Once the line with "1, 3, 2, 4, 5)" is found in the entries below, print it and each following line exactly, stopping after the line with "idx = (4 * BS"; print nothing else.

Dataset entries -
——————
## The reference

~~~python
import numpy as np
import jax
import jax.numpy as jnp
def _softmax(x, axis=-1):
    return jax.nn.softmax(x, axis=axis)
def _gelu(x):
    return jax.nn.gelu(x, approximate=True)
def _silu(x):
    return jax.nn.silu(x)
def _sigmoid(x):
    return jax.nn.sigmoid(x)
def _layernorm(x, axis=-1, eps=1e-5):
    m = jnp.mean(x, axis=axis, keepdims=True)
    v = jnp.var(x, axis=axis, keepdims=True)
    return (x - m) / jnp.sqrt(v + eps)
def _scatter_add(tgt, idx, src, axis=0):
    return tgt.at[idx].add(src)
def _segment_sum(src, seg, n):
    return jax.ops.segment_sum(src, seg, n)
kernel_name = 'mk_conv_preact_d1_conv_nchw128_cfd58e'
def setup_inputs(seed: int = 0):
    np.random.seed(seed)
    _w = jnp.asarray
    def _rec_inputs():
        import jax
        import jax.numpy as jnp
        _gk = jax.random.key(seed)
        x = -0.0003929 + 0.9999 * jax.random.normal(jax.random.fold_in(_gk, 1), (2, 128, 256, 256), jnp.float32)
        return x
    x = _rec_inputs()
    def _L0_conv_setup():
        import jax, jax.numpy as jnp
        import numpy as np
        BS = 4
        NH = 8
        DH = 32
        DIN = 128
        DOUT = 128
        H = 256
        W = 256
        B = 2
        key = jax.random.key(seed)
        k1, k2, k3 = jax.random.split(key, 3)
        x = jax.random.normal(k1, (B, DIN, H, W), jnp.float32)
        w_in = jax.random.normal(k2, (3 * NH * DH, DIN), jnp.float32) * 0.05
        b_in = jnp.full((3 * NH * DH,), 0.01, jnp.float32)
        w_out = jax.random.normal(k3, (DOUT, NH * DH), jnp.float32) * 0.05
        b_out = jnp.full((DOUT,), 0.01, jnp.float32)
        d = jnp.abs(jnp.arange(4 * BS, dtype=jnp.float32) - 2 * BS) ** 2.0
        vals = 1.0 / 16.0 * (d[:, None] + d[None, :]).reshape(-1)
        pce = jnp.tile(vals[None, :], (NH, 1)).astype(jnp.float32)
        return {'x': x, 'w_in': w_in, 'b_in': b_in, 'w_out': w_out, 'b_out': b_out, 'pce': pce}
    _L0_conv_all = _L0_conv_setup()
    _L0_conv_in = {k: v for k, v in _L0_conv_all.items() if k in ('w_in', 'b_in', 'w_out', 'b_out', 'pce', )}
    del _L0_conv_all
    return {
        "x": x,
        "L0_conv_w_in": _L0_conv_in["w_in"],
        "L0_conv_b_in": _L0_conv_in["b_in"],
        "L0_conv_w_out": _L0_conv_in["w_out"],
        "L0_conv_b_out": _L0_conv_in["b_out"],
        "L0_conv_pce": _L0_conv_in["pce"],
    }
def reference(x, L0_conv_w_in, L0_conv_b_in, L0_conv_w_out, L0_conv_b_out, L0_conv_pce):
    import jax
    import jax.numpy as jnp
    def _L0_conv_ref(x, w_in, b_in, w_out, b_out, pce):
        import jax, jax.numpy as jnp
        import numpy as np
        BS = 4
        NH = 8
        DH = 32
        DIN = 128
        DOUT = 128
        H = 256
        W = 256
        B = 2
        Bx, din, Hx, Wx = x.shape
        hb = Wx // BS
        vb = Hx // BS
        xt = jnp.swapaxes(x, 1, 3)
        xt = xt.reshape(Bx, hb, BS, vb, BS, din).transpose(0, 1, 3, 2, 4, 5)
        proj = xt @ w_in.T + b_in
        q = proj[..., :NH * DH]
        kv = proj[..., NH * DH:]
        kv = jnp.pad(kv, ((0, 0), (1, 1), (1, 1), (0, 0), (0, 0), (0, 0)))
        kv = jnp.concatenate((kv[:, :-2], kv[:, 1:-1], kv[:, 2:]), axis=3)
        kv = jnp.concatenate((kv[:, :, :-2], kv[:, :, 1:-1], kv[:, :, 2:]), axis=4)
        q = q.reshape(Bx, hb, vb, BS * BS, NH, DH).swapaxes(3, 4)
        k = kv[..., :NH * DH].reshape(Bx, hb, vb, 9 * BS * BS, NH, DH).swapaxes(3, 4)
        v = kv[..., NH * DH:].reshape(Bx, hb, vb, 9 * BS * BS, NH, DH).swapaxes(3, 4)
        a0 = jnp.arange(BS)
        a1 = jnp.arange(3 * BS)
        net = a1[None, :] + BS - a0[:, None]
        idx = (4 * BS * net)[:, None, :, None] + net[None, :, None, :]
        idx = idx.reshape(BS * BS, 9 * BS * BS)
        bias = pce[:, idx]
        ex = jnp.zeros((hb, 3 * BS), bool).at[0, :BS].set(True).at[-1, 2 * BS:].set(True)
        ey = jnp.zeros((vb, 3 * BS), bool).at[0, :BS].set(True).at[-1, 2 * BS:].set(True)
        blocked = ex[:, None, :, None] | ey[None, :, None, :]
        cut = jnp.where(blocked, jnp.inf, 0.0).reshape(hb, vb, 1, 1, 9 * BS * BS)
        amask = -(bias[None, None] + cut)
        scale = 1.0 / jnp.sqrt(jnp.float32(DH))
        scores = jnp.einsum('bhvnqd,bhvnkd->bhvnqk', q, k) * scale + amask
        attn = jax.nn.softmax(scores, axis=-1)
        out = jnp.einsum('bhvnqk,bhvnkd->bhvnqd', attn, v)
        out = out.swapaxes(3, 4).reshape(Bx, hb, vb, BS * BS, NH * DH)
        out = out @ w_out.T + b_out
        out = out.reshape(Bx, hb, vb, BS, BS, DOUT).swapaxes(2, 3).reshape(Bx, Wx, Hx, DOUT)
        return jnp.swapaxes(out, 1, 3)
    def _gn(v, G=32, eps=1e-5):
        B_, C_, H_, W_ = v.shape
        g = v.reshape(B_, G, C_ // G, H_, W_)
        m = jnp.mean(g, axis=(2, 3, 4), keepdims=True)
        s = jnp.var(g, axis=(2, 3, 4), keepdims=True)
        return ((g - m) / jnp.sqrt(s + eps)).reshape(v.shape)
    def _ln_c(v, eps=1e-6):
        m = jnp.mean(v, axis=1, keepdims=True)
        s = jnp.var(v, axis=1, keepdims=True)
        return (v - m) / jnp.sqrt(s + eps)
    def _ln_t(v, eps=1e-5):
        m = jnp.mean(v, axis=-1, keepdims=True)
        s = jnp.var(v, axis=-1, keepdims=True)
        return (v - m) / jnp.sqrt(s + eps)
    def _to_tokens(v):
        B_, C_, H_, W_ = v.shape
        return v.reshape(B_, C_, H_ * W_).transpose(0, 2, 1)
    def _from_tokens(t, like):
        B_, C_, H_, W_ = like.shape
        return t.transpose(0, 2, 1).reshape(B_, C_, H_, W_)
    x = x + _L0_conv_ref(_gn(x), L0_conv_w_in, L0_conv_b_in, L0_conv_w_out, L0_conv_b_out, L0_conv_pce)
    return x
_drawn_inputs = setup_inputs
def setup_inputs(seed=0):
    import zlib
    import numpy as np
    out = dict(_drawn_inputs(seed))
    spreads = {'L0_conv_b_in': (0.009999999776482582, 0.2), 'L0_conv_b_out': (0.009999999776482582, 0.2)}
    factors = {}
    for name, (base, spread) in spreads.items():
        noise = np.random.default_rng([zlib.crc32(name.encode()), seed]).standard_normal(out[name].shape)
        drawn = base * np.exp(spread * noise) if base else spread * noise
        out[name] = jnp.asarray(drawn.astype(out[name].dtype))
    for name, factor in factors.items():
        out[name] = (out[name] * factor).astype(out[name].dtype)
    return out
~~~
——————
Solution to the exercise -
        xt = xt.reshape(Bx, hb, BS, vb, BS, din).transpose(0, 1, 3, 2, 4, 5)
        proj = xt @ w_in.T + b_in
        q = proj[..., :NH * DH]
        kv = proj[..., NH * DH:]
        kv = jnp.pad(kv, ((0, 0), (1, 1), (1, 1), (0, 0), (0, 0), (0, 0)))
        kv = jnp.concatenate((kv[:, :-2], kv[:, 1:-1], kv[:, 2:]), axis=3)
        kv = jnp.concatenate((kv[:, :, :-2], kv[:, :, 1:-1], kv[:, :, 2:]), axis=4)
        q = q.reshape(Bx, hb, vb, BS * BS, NH, DH).swapaxes(3, 4)
        k = kv[..., :NH * DH].reshape(Bx, hb, vb, 9 * BS * BS, NH, DH).swapaxes(3, 4)
        v = kv[..., NH * DH:].reshape(Bx, hb, vb, 9 * BS * BS, NH, DH).swapaxes(3, 4)
        a0 = jnp.arange(BS)
        a1 = jnp.arange(3 * BS)
        net = a1[None, :] + BS - a0[:, None]
        idx = (4 * BS * net)[:, None, :, None] + net[None, :, None, :]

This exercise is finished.